扫描隧道显微镜诱导单分子发光热荧光现象的全量子理论

使用量子主方程方法从理论上研究了STM诱导分子电致发光现象，并特别考虑了分子和量子化等离激元相互作用对于单分子光学性质的影响. 分子-等离激元相互作用大大增加了分子的自发辐射速率和分子发光的的强度，而且当分子自发辐射速率和振动弛豫速率可比拟的时候，将会出现热荧光现象.

Full Quantum Theory of Molecular Hot-Electroluminescence in Scanning Tunneling Microscope Tunnel Junctions

The pursuit of nanoscale photonics and molecular optoelectronics has stimulated a lot of interests in scanning tunneling microscope (STM) induced molecular emission. In this work, we have introduced a full quantum mechanical approach instead of the previous semiclassical theory to consider the quantized surface plasmon modes in this system. By considering the mutual interactions between a single molecule and the quantized surface plasmon, we have studied the molecular electroluminescence from STM tunnel junctions.

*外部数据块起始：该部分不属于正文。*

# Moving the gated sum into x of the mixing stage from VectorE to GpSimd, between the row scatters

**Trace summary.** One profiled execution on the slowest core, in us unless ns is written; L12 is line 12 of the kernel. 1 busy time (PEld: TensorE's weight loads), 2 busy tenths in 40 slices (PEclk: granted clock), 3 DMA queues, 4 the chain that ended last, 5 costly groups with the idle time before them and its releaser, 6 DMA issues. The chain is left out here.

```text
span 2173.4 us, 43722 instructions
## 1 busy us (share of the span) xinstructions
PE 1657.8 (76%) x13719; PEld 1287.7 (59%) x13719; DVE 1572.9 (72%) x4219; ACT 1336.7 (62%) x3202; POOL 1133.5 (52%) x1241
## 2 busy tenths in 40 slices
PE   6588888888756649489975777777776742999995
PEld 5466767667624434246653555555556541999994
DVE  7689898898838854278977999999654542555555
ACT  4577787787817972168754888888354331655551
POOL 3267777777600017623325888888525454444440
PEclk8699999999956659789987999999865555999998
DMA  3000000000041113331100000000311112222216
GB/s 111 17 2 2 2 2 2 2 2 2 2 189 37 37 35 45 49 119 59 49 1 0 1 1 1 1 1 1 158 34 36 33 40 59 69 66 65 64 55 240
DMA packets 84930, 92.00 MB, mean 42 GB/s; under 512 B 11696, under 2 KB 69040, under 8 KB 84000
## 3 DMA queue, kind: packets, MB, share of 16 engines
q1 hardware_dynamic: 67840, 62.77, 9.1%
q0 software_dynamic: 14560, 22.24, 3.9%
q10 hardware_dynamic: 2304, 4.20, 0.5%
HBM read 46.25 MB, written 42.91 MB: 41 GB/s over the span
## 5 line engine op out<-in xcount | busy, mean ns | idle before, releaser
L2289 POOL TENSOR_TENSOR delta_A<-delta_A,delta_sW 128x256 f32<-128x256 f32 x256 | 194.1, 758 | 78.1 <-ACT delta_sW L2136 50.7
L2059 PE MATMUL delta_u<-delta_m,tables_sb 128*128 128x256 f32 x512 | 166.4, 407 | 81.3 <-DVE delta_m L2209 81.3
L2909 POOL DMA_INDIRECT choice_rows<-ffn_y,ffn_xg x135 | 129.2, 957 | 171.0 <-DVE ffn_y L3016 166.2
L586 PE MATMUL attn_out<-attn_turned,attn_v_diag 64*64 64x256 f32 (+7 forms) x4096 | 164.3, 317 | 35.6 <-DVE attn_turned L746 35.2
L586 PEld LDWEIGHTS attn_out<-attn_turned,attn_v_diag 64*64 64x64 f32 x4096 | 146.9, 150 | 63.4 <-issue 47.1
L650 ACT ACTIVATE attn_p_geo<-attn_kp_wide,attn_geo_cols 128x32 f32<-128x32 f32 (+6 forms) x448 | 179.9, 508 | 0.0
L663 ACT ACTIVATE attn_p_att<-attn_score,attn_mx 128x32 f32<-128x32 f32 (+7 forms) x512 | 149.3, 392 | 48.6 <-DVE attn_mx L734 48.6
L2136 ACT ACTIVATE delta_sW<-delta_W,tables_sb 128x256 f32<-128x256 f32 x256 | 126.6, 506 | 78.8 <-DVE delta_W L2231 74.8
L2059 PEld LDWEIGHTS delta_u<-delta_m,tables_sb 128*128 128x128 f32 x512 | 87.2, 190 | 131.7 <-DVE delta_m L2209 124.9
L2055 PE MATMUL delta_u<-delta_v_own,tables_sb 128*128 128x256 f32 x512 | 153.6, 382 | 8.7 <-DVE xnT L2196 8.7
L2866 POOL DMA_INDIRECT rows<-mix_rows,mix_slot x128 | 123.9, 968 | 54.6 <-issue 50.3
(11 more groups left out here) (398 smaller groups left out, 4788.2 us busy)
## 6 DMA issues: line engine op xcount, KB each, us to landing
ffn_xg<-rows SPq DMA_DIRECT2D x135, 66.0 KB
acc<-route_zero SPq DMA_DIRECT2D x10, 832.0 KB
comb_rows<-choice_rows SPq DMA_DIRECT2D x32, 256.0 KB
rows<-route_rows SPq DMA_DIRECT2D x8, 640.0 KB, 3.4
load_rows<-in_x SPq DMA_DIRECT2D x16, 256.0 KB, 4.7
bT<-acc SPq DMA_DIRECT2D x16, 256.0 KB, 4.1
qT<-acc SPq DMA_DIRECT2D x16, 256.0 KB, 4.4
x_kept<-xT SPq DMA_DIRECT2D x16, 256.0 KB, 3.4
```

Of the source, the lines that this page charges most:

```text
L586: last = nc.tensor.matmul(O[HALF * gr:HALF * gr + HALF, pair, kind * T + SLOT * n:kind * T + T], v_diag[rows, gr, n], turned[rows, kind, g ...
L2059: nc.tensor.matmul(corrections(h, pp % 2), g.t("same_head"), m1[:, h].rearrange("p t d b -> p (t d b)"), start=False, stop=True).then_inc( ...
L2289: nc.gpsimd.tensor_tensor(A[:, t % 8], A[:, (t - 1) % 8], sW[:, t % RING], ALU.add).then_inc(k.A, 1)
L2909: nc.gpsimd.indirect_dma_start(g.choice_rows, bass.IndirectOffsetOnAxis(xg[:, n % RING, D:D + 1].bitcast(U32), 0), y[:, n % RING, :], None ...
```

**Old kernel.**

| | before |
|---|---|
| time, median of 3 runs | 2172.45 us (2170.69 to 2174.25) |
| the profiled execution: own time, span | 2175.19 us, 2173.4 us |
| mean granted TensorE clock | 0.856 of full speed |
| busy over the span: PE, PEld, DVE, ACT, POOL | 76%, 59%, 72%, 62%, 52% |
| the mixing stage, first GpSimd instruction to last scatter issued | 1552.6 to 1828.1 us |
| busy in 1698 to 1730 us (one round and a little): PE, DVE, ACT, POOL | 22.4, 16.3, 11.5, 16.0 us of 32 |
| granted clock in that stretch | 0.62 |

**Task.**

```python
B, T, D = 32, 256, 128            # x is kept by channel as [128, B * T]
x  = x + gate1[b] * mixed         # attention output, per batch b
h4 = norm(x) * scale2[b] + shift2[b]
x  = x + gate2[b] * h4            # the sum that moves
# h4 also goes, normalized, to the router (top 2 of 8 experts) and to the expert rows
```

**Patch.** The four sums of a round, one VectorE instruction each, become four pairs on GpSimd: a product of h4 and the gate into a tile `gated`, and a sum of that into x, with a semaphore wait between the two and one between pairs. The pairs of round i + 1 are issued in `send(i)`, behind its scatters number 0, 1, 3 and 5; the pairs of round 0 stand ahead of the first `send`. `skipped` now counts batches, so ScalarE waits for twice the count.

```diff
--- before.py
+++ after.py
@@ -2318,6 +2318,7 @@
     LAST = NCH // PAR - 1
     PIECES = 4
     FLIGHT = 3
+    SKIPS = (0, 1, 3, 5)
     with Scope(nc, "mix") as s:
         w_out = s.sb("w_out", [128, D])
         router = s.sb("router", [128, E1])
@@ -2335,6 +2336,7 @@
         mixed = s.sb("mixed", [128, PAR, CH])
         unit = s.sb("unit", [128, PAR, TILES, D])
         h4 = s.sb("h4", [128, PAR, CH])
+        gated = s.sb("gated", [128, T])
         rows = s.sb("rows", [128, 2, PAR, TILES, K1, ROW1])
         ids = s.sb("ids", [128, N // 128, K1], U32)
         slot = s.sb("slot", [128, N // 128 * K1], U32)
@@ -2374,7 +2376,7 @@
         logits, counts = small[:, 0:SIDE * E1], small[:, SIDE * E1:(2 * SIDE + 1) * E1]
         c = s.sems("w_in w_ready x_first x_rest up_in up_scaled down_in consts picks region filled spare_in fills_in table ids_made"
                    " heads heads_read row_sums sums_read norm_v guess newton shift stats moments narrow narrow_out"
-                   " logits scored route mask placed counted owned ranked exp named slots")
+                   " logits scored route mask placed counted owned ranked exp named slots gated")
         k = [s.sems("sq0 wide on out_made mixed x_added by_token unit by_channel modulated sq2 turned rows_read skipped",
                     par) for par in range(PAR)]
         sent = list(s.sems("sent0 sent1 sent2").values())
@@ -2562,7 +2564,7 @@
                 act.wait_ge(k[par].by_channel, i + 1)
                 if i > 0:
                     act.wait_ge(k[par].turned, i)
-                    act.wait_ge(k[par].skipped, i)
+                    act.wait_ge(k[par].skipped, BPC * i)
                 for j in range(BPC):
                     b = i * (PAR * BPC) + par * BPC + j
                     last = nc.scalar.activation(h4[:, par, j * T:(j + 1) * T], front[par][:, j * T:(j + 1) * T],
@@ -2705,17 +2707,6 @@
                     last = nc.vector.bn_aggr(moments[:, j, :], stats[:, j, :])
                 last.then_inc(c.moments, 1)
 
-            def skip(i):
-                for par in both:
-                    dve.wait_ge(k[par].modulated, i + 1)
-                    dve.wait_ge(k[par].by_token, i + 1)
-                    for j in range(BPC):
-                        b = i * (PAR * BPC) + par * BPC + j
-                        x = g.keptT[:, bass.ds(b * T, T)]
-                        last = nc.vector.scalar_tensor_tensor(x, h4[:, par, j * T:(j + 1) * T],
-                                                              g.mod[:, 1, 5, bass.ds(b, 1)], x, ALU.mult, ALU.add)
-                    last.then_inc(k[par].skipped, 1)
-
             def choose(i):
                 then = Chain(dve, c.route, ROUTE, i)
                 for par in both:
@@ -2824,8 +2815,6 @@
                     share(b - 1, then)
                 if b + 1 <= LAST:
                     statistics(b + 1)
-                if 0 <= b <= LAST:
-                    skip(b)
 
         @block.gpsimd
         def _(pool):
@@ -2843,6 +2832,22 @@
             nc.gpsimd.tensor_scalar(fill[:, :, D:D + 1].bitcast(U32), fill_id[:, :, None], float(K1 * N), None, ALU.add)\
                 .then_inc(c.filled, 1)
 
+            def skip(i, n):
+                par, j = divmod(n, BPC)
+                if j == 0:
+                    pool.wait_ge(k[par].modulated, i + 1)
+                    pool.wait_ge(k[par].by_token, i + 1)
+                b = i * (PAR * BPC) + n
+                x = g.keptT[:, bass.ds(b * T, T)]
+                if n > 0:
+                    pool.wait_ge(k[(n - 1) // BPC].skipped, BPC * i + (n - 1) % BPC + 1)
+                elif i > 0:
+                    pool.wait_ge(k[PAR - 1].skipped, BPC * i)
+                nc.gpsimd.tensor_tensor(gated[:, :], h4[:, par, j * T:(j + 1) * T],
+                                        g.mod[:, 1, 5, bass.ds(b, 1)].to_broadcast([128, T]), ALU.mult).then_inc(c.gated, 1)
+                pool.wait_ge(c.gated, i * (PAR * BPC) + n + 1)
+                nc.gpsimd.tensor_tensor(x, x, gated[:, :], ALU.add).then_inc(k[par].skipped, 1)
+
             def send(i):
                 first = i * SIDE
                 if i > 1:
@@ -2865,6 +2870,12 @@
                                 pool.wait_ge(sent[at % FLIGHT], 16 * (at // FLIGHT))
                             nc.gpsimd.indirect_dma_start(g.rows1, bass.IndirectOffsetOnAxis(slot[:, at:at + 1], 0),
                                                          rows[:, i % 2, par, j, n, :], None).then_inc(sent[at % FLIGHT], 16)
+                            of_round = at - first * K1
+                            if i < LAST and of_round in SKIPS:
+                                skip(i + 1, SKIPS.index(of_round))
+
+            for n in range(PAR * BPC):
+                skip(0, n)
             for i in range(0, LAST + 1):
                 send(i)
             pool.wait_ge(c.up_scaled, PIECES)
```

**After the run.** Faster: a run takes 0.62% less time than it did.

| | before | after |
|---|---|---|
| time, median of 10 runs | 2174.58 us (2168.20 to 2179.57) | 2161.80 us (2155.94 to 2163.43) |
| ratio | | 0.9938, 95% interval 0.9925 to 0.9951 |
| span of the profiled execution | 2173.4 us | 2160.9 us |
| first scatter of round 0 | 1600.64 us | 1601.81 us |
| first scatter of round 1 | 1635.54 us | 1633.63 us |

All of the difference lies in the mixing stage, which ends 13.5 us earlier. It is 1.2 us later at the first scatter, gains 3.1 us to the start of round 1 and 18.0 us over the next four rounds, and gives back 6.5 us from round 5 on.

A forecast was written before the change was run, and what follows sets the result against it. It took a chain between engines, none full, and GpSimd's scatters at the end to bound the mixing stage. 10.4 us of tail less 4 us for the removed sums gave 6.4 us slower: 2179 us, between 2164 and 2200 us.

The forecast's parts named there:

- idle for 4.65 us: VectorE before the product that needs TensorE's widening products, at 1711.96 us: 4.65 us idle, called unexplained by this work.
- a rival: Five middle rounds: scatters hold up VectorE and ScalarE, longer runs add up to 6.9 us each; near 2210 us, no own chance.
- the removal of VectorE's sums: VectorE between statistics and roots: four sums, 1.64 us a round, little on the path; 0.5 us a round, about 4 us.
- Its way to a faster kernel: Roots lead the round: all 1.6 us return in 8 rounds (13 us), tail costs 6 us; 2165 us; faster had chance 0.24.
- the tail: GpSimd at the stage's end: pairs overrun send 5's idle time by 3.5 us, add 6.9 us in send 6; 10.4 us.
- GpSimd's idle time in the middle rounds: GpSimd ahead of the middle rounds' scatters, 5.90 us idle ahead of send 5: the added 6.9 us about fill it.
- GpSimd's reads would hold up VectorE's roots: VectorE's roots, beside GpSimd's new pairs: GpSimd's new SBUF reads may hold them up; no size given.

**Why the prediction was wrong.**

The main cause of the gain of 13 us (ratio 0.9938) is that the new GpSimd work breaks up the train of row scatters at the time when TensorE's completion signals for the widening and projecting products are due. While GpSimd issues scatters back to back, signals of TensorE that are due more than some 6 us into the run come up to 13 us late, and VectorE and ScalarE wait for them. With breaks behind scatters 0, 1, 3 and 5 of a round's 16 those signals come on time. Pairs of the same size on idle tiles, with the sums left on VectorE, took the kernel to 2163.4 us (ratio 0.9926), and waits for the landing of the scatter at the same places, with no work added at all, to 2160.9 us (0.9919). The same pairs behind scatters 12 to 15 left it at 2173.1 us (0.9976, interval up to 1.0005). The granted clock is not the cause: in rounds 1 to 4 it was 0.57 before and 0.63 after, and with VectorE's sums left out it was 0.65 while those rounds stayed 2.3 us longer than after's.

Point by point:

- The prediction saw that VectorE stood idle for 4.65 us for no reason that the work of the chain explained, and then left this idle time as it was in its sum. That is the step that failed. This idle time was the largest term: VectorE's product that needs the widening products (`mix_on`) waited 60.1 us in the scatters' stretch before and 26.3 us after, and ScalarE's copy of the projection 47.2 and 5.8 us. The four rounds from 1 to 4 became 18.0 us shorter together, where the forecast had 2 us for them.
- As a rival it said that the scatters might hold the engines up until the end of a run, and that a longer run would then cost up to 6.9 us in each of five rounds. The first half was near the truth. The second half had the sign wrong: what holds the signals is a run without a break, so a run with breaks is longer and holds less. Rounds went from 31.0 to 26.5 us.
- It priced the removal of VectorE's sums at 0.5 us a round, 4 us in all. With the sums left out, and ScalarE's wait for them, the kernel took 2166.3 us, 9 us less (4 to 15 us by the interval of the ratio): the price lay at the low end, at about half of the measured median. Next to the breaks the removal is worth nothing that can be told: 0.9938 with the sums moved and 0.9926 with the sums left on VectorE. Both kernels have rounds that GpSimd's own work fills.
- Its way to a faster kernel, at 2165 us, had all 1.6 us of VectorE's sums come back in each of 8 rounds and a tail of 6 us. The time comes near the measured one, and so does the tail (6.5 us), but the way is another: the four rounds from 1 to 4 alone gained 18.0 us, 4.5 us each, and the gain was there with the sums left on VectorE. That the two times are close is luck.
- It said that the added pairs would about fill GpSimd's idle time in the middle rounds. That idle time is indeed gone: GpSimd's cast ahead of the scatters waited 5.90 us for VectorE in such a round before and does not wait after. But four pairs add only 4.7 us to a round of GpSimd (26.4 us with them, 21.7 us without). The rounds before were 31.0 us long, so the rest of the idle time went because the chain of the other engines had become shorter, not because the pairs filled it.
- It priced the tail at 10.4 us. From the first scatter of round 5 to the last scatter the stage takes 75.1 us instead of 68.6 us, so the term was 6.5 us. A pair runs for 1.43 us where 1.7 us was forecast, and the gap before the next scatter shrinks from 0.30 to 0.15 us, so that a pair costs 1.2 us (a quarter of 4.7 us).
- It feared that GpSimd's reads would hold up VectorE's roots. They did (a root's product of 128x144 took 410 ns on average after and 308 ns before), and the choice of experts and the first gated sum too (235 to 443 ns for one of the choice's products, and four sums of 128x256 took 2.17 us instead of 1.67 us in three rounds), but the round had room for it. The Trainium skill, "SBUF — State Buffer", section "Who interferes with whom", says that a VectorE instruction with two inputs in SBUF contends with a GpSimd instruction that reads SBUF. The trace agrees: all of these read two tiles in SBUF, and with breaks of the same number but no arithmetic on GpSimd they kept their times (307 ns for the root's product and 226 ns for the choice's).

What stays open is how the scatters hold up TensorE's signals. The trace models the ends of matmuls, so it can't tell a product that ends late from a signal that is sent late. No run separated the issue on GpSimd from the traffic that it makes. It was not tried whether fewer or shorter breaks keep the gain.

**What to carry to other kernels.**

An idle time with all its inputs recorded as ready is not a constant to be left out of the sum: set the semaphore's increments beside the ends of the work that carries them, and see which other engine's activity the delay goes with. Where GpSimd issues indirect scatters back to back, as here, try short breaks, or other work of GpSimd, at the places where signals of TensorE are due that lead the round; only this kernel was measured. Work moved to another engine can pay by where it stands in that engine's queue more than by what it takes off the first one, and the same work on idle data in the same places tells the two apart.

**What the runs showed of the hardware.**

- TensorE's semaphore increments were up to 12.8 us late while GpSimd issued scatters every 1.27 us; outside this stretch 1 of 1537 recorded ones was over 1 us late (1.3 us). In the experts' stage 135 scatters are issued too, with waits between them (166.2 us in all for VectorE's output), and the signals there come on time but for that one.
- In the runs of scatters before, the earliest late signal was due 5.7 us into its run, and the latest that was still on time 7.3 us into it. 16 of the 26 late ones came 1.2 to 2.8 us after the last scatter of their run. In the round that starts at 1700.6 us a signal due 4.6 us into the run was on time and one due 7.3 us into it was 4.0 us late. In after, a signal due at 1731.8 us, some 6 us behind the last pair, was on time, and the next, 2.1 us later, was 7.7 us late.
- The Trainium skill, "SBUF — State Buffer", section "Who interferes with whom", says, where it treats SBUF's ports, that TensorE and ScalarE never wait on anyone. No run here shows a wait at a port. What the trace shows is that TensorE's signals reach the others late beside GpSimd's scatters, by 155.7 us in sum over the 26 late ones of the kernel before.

Due to the coupling to the surface plasmons, the spontaneous emission rate and the fluorescence intensity of the molecule are both enormously enhanced. In particular, we show that when the radiative decay rate becomes comparable to the vibrational damping rate, hot-electroluminescence can be observed. All these findings are believed to be instructive for further developments of both molecular electronics and photonics.